Wednesday 17 March 2021

Re: General mechanism to supply "rich history" to git-ubuntu

Hi Colin,

Thank you for the review!

On Wed, Mar 17, 2021 at 05:16:29PM +0000, Colin Watson wrote:
> I don't see why Vcs-Git-Refs would ever need to be plural: if a commit
> isn't reachable from any single ref, then adding another ref will never
> be helpful. This should just be Vcs-Git-Ref, singular, which also
> simplifies code that uses it (since it will in practice always be a
> single ref, any code to handle more than one ref there would be
> poorly-tested).

I made it plural for the widest future compatibility. For example, dgit
uses an effective Vcs-Git-Refs field of refs/dgit/*, where I'm treating
the glob as plural since it encompasses multiple refs. Similarly,
statically specifying refs/heads/* could work too (albeit
inefficiently). However neither of these would be necessary for my
git-ubuntu case. I'm happy to use Vcs-Git-Ref if the feeling is that
Vcs-Git-Refs is "YAGNI".

> The spec should probably also say that the commit in question isn't
> guaranteed to be reachable from that ref in the long term, but only by
> the git-ubuntu importer in the short term (however exactly you define
> that). Since the repository may be owned by the uploader, it doesn't
> really seem practical to impose stronger lifetime constraints.

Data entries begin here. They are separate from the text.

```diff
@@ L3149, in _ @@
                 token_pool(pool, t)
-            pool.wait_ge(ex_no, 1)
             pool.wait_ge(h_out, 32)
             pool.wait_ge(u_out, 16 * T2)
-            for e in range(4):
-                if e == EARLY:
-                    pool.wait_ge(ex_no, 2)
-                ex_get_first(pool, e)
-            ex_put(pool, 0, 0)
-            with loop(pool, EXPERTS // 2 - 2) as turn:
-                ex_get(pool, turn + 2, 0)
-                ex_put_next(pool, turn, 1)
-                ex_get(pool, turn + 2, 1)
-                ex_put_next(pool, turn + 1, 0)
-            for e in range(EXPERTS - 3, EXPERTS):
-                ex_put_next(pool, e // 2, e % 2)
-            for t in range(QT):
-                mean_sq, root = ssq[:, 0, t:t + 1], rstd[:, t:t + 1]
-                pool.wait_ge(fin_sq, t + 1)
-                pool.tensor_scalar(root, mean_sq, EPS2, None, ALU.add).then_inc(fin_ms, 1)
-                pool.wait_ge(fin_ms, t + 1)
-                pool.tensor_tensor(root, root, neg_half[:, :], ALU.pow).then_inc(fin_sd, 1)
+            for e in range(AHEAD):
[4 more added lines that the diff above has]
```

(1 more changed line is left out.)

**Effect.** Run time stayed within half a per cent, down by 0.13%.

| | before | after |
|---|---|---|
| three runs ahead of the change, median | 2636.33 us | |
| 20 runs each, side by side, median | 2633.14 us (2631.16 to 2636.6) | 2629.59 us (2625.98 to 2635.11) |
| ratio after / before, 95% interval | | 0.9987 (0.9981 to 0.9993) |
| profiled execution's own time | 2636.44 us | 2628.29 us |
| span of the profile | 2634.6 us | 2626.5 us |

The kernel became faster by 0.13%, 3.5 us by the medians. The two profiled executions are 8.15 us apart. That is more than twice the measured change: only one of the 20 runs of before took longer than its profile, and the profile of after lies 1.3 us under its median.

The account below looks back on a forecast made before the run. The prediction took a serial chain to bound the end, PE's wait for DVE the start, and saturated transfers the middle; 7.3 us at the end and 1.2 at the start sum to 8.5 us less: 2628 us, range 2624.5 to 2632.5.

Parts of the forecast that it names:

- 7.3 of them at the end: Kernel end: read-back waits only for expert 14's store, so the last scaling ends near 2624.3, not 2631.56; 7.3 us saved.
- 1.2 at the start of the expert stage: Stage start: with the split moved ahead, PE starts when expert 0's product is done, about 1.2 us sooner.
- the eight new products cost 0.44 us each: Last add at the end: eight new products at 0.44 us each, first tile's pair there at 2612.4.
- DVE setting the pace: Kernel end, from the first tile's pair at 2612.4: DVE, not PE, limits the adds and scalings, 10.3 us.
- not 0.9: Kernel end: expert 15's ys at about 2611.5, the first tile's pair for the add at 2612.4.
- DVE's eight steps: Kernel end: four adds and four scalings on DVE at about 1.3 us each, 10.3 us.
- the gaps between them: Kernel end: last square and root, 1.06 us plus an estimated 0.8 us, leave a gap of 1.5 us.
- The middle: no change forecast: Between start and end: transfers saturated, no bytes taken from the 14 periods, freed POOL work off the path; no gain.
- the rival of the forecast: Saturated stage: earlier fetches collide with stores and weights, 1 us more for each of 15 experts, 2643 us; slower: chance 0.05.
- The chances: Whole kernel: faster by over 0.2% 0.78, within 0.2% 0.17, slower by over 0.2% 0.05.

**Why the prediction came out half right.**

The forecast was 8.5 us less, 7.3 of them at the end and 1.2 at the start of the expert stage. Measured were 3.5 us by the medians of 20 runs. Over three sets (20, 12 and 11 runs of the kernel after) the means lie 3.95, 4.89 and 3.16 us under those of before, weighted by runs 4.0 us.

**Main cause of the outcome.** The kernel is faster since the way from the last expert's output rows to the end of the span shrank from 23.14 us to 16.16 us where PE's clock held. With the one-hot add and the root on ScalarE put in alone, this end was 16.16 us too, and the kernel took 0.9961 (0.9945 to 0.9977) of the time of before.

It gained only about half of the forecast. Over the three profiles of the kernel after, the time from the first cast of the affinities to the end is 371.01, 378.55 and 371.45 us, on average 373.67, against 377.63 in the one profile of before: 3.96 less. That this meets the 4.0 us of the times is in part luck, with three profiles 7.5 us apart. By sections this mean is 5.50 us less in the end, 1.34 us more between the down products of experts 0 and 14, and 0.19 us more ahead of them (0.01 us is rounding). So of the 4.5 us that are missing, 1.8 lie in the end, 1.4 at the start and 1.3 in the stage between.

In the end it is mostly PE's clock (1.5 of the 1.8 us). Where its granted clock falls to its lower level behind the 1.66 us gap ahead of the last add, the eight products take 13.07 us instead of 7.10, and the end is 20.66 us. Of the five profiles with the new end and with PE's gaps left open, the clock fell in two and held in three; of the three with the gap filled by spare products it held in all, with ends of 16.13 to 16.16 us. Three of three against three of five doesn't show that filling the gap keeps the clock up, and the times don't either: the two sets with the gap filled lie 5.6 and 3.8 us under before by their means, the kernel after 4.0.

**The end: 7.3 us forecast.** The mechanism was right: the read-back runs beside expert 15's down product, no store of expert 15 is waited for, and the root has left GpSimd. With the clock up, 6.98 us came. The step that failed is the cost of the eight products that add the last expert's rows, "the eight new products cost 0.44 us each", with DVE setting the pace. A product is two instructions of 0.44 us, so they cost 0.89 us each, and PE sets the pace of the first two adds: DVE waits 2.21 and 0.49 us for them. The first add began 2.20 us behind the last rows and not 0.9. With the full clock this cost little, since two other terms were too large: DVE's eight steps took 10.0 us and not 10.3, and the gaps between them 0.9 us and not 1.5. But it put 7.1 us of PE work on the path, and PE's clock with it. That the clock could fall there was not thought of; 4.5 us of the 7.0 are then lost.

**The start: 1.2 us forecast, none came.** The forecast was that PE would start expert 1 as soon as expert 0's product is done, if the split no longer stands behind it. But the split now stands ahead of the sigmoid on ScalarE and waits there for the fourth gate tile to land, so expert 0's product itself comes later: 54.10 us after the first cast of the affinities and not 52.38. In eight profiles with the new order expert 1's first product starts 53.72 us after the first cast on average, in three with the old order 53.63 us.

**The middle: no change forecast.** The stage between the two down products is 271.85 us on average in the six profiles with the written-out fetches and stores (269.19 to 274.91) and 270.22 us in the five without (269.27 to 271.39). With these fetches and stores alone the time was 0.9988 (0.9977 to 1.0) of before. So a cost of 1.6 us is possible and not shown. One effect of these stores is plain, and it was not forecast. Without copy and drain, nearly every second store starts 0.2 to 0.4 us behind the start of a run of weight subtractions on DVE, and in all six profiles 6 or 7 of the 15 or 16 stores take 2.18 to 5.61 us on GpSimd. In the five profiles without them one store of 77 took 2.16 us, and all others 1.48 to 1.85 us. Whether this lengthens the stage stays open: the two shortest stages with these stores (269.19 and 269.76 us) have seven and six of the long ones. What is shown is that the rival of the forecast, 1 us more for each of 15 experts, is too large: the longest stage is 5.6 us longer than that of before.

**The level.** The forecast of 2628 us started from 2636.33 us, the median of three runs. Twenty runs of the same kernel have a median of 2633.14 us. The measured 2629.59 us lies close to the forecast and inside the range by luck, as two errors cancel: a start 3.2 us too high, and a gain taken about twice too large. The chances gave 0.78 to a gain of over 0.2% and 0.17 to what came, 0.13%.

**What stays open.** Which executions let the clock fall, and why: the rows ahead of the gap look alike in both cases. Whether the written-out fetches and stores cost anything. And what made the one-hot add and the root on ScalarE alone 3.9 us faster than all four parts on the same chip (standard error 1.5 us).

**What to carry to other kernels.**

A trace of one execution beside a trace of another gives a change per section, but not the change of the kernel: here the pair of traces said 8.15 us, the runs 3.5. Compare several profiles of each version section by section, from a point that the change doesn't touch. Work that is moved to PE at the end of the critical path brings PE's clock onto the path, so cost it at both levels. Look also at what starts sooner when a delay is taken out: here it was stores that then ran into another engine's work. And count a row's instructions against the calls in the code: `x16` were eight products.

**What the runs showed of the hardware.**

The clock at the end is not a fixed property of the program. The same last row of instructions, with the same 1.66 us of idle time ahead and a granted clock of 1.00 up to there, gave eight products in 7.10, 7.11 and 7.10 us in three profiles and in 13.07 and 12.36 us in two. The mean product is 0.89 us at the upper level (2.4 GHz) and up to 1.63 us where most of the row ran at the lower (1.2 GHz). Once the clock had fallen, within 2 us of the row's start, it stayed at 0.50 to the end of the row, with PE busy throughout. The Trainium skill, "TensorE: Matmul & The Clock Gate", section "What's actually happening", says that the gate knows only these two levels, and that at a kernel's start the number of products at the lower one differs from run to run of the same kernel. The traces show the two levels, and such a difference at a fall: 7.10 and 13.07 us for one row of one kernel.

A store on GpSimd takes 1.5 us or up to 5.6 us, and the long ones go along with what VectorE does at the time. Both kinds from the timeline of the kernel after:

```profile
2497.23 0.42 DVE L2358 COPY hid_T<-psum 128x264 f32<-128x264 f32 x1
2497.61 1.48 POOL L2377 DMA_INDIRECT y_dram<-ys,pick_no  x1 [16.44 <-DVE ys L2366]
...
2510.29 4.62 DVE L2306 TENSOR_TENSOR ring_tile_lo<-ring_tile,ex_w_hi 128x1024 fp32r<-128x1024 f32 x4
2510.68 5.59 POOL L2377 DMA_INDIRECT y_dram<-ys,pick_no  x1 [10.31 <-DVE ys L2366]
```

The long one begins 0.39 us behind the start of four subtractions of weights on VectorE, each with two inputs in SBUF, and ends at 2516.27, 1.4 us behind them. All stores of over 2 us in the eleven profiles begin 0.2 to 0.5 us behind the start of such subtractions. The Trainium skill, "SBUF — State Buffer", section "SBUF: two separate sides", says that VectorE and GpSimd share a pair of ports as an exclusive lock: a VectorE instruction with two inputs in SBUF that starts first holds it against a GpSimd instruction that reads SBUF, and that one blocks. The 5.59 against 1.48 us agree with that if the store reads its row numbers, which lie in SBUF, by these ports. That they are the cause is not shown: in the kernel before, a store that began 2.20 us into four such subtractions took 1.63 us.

Agreed - this was my intention. I will make it explicit. I'm not sure I
can define "short term" well. I think I'd prefer to leave that
undefined, treat it as best-effort, with a view to eventually replacing
the entire mechanism with a push method as discussed below. If the ref
isn't there for long enough, we fall back to the "no rich history found"
position as below.

> What happens if the repository is temporarily unreachable?

> What happens if the repository is renamed before git-ubuntu gets to it?

> What happens if the repository is private, as might be the case if the
> upload is a security upload whose contents are embargoed before it hits
> the archive?

[elaboration clipped]

For now, these cases are handled as "no rich history found" and a commit
is synthesized instead. This is a graceful degradation that must exist
anyway since there is currently no requirement that an uploader supply
rich history at all.

For "temporaily unreachable" I could add back-off and retry indeed, as
an implementation detail. I don't intend to do this in my initial
implementation, but it could be added later if it becomes a problem. In
the meantime, for the initial implementation I see rich history adoption
as a "bonus" rather than there being any kind of guarantee. If we wanted
to guarantee it later by handling this failure case, but that wouldn't
require a change to the spec, which is my main goal right now. However
there still would be the "how long is long enough?" issue you identified
above.

"Renamed repository" I see as the equivalent to "deleted ref before the
importer got to it" which, according to my spec, is the same as "didn't
supply valid rich history". So it reduces to a requirement that the
uploader "do it right", which I admit is not perfect, but something I
hope that won't be a problem in practice and something that tooling can
help with. The imperfection leads me to your pull vs. push discussion
that I'll go into below.

"Private repository" I also see as equivalent to "didn't supply valid rich
history". It's a client-side problem to ensure that the repository is
public at the time the importer sees it (which shouldn't be a problem in
the case of an embargo because if the importer can see it, it's
published publicly anyway).

Importantly, these "didn't supply valid rich history" cases aren't an
error, since the fallback is always to synthesize a suitable commit. My
thoughts of getting rid of this are for far further down the line,
discussed below.

> dgit avoids all these problems by having a push model rather than a pull
> model: "dgit push-source" pushes the appropriate commit to a specialized
> git server, which can then make sure not to lose it. Now, at present in
> Debian this has the side-effect of restricting the set of people who can
> push, and it's certainly not entirely obvious how we would go about such
> a thing in Ubuntu with Launchpad (I think we should avoid any design
> that requires setting up another git server that needs to know about
> developer identities and permissions etc.), but I think it's at least
> worth thinking about before committing ourselves to a pull model.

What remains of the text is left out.